Corte di Cassazione, civile, Ordinanza|15 aprile 2021| n. 9891.

Il divieto di proposizione di domande nuove sancito dall’articolo 345 cod. proc. civ. per il giudizio d’appello, applicabile anche nel giudizio di rinvio, riguarda non soltanto le domande e le eccezioni in senso stretto, ma altresì le contestazioni in punto di fatto non esplicate in primo grado, poiché l’ammissione di simili contestazioni in secondo grado trasformerebbe il giudizio d’appello da mera “revisio prioris instantiae” in “iudicium novum”, modello quest’ultimo estraneo al vigente ordinamento processuale .

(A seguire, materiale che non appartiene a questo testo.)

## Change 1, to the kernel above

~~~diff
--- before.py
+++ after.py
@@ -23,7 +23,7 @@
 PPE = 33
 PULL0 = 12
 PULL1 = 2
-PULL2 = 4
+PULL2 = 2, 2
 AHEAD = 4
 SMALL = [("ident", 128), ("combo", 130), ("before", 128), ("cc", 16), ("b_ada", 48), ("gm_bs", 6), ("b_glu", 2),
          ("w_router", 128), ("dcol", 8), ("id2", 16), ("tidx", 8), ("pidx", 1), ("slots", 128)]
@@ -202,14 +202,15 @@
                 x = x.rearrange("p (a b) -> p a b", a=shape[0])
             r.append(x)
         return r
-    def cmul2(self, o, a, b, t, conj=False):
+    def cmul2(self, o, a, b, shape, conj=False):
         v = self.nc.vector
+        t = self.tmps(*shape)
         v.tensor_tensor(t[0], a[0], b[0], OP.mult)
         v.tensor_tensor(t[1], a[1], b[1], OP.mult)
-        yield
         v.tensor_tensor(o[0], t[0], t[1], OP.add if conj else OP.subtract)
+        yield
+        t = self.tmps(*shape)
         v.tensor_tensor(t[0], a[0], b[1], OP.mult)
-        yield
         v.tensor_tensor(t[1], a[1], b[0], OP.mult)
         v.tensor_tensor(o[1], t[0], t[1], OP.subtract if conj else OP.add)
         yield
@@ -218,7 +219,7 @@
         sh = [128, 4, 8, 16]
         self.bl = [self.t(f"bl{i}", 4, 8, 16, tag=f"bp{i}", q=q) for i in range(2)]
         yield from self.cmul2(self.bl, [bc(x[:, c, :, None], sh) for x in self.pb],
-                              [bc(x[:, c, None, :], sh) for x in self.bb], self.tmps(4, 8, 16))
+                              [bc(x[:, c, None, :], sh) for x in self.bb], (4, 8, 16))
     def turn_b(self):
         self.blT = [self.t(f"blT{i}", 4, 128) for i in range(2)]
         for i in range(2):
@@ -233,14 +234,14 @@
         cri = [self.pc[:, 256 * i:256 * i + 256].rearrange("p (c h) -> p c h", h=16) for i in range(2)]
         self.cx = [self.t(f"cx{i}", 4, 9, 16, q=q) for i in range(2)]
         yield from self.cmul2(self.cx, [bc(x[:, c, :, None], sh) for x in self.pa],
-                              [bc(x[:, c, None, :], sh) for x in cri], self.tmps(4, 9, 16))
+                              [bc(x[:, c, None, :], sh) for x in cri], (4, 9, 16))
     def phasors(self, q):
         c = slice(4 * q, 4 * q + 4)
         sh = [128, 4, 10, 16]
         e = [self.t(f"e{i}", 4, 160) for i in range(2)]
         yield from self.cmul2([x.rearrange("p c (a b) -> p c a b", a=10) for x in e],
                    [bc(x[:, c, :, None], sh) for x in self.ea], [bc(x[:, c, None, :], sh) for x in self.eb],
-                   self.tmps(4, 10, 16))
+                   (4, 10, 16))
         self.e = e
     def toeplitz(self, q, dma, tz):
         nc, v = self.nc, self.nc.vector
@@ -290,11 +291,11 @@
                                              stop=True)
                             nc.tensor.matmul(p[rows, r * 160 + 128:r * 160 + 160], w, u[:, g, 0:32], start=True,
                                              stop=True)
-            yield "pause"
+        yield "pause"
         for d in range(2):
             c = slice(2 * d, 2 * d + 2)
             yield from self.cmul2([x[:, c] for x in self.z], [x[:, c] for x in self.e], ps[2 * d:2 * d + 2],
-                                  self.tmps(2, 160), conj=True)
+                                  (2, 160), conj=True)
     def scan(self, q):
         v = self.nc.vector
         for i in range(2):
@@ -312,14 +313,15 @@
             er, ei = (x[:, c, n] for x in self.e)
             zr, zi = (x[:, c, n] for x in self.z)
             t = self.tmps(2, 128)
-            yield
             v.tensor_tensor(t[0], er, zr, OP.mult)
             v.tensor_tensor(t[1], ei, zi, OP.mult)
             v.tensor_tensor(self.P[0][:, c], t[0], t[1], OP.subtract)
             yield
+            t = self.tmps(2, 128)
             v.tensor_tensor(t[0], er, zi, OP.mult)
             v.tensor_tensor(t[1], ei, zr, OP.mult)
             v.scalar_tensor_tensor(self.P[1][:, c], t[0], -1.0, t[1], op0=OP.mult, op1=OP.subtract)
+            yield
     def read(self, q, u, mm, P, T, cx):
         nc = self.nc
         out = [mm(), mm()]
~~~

Ordinanza|15 aprile 2021| n. 9891

Data udienza 18 febbraio 2021

Integrale

Tag/parola chiave: Impugnazioni – Divieto di proposizione di domande – Articolo 345 c.p.c. – Giudizio d’appello – Contestazioni in punto di fatto non esplicate nella fase di primo grado – Divieto di riproposizione

REPUBBLICA ITALIANA

IN NOME DEL POPOLO ITALIANO

LA CORTE SUPREMA DI CASSAZIONE

SEZIONE SESTA CIVILE

SOTTOSEZIONE 3

Composta dagli Ill.mi Sigg.ri Magistrati:

Dott. AMENDOLA Adelaide – Presidente

Dott. FIECCONI Francesca – Consigliere

Dott. CIRILLO Francesco Maria – rel. Consigliere

Dott. IANNELLO Emilio – Consigliere

Dott. ROSSETTI Marco – Consigliere

ha pronunciato la seguente:

ORDINANZA
sul ricorso 9415-2019 proposto da:
(OMISSIS), elettivamente domiciliato in (OMISSIS), presso lo studio dell’avvocato (OMISSIS), rappresentato e difeso dagli avvocati (OMISSIS), (OMISSIS);
– ricorrente –
contro
PRESIDENZA DEL CONSIGLIO DEI MINISTRI, in persona del Presidente del Consiglio dei ministri pro tempore, elettivamente domiciliata in ROMA, VIA DEI PORTOGHESI 12, presso l’AVVOCATURA GENERALE DELLO STATO, che la rappresenta e difende ope legis;
– resistente –
e contro
MINISTERO DELL’ISTRUZIONE, UNIVERSITA’ E RICERCA, MINISTERO DELLA SALUTE, MINISTERO DELL’ECONOMIA E DELLE FINANZE, UNIVERSITA’ DEGLI STUDI DI NAPOLI FEDERICO II;
– intimati –
avverso la sentenza n. 39/2019 della CORTE D’APPELLO di ROMA, depositata il 08/01/2019;
udita la relazione della causa svolta nella camera di consiglio non partecipata del 18/02/2021 dal Consigliere Relatore Dott. FRANCESCO MARIA CIRILLO.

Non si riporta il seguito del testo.